*** Dataset excerpts Section Begins ***

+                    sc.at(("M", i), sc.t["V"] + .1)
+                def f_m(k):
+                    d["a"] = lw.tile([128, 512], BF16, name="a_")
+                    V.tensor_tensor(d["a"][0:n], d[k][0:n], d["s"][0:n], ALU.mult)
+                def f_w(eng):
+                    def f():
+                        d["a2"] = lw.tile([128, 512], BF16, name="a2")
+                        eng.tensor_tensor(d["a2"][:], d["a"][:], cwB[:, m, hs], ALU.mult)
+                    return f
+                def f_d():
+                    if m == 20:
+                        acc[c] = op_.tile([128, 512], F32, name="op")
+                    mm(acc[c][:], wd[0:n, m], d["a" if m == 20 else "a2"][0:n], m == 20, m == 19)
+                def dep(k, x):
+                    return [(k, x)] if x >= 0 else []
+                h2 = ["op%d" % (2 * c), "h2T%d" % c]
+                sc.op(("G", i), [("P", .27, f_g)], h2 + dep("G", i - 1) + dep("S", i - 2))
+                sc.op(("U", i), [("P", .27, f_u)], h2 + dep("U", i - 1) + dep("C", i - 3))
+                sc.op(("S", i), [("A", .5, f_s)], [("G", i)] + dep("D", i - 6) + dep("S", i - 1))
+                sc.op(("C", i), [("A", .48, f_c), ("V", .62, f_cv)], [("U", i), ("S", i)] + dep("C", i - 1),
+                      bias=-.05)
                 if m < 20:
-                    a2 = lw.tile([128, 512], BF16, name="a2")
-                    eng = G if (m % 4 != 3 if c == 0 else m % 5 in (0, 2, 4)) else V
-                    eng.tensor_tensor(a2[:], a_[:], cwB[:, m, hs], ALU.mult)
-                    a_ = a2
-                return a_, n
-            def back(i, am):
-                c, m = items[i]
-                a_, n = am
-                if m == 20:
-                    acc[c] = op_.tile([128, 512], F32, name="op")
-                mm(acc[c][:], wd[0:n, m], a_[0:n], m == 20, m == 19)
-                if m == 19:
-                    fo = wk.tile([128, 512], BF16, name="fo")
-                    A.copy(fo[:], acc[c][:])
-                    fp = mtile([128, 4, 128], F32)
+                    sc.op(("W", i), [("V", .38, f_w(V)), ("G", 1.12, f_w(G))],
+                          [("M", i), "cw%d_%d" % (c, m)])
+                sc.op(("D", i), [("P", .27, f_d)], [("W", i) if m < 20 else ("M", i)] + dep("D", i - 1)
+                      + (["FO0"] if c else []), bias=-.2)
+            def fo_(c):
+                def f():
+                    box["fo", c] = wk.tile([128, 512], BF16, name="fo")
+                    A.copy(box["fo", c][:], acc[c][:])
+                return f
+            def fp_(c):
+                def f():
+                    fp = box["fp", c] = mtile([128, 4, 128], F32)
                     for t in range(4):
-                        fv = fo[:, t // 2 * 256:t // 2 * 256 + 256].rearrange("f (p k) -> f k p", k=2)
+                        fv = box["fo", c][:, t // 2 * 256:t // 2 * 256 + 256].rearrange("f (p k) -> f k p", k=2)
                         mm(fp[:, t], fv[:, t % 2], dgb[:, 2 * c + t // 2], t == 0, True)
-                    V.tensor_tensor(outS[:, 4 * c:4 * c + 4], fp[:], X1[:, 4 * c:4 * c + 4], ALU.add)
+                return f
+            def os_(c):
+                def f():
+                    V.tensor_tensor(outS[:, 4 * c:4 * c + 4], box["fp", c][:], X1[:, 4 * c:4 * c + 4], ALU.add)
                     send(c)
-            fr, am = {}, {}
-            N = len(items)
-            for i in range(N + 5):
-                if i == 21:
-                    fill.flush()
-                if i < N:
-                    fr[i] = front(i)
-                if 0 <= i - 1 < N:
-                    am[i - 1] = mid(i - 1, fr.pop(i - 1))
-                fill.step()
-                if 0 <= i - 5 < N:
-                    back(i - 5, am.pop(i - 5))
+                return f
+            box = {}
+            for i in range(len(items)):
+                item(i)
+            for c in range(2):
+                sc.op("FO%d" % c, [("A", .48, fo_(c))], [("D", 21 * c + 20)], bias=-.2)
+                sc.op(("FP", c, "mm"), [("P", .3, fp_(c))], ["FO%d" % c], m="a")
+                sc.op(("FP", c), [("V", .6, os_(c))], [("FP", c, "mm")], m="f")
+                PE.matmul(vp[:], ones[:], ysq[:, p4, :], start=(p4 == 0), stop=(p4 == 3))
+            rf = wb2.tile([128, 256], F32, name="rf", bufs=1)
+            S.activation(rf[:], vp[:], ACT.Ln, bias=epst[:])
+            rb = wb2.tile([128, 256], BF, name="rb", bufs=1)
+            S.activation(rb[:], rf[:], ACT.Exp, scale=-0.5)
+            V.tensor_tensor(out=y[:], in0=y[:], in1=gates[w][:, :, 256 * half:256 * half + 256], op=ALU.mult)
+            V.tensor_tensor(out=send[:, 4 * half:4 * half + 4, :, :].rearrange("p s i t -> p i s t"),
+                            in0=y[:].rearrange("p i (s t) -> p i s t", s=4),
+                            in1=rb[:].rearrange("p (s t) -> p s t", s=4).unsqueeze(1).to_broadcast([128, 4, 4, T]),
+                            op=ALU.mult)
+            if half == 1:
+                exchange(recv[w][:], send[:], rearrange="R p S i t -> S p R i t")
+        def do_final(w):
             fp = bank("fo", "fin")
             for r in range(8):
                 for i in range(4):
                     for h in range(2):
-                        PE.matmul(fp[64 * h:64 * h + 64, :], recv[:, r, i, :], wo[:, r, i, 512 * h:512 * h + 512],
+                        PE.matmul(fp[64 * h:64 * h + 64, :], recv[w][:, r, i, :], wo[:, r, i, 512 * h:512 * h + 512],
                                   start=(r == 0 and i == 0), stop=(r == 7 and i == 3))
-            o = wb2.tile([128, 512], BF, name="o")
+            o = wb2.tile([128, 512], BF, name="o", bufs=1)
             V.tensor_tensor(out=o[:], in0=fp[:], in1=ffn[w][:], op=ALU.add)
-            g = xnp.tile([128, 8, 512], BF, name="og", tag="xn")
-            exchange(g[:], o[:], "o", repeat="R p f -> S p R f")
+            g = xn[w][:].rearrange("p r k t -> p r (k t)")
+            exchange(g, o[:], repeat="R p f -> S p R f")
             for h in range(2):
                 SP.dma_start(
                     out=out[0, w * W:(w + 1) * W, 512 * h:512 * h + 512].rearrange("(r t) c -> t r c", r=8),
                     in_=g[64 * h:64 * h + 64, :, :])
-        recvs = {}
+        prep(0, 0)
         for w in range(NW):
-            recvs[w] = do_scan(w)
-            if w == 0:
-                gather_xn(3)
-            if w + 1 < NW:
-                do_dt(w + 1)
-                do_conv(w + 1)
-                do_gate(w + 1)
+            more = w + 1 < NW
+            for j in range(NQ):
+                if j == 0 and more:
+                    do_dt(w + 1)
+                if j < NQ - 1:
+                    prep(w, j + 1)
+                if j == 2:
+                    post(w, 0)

*** Dataset excerpts Section Ends ***

§ **Task statement**: Which lines of the data contain "repeat"? Copy them all.

§ **Solution to the problem**:
-            exchange(g[:], o[:], "o", repeat="R p f -> S p R f")
+            exchange(g, o[:], repeat="R p f -> S p R f")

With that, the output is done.